Mentre sono stati chiaramente fatti dei tentativi di usare questo nuovo studio per minare la base delle prove dell’omeopatia, sostenendo una “cattiva pratica di ricerca“, tali affermazioni sono completamente infondate.
Come spiega il dottor Alexander Tournier, direttore esecutivo dell’HRI, “La distorsione dei resoconti è un problema ben riconosciuto in tutte le aree della ricerca medica, quindi non sorprende che si verifichi nella ricerca sull’omeopatia. La scoperta più interessante di questo nuovo studio, pubblicato su ‘BMJ Evidence Based Medicine’, è che ora sappiamo che l’omeopatia supera la medicina convenzionale sotto questo aspetto, con livelli inferiori di reporting bias“.

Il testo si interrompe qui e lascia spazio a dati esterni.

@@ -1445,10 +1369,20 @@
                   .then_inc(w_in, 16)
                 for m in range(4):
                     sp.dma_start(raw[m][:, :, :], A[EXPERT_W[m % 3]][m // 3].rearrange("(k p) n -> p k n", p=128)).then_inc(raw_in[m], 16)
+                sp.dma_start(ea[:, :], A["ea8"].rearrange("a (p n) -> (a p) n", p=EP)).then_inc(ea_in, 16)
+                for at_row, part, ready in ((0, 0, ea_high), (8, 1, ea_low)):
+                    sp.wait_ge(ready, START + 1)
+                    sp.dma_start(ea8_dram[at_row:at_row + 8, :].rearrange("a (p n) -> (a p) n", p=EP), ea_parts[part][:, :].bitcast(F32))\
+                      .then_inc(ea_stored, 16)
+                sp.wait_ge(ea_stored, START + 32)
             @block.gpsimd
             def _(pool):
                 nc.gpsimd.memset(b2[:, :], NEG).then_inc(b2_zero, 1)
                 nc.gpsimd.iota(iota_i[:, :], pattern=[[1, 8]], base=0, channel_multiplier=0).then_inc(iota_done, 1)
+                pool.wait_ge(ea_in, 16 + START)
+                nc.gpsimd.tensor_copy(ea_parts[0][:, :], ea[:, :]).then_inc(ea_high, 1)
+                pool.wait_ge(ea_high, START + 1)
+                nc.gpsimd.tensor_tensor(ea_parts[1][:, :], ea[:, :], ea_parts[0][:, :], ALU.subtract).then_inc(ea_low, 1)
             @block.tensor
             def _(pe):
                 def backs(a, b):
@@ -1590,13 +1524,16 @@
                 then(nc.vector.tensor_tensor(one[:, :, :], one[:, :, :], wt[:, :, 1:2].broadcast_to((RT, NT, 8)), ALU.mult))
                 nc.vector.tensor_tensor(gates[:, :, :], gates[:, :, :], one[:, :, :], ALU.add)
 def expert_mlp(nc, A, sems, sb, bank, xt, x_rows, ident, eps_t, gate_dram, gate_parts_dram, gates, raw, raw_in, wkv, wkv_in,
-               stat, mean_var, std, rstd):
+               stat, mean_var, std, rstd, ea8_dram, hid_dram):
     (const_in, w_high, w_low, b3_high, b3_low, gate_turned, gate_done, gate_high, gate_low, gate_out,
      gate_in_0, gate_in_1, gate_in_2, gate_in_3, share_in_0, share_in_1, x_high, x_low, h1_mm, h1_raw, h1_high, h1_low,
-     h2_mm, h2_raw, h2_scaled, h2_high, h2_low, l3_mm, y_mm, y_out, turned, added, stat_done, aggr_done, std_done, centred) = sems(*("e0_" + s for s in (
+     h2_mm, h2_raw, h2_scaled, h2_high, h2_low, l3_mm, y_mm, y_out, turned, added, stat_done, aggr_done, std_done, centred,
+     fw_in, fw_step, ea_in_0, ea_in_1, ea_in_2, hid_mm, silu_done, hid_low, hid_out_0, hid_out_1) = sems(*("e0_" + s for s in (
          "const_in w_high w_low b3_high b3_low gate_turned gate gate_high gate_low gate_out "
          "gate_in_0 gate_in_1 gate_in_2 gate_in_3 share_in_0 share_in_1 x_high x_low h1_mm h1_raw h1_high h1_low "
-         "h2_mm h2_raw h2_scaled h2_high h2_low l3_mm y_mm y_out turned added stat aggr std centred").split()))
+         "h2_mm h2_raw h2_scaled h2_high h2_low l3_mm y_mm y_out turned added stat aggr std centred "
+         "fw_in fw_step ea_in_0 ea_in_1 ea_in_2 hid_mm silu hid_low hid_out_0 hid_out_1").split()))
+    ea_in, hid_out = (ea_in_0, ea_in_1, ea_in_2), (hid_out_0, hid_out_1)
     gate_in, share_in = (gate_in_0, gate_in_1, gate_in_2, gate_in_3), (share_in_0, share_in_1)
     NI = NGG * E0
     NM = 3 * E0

HRI è impegnata a promuovere e sostenere la più alta qualità della ricerca: sostiene quindi tutti gli sforzi che vengono fatti per ridurre i reporting bias nella ricerca clinica per informare più accuratamente le scelte sanitarie. Nel frattempo, è rassicurante per i pazienti, i decisori politici e gli scienziati sapere ora che, contrariamente alle affermazioni di questi autori, la base di prove cliniche dell’omeopatia non ha bisogno di una “interpretazione più cauta” di qualsiasi altra prova scientifica.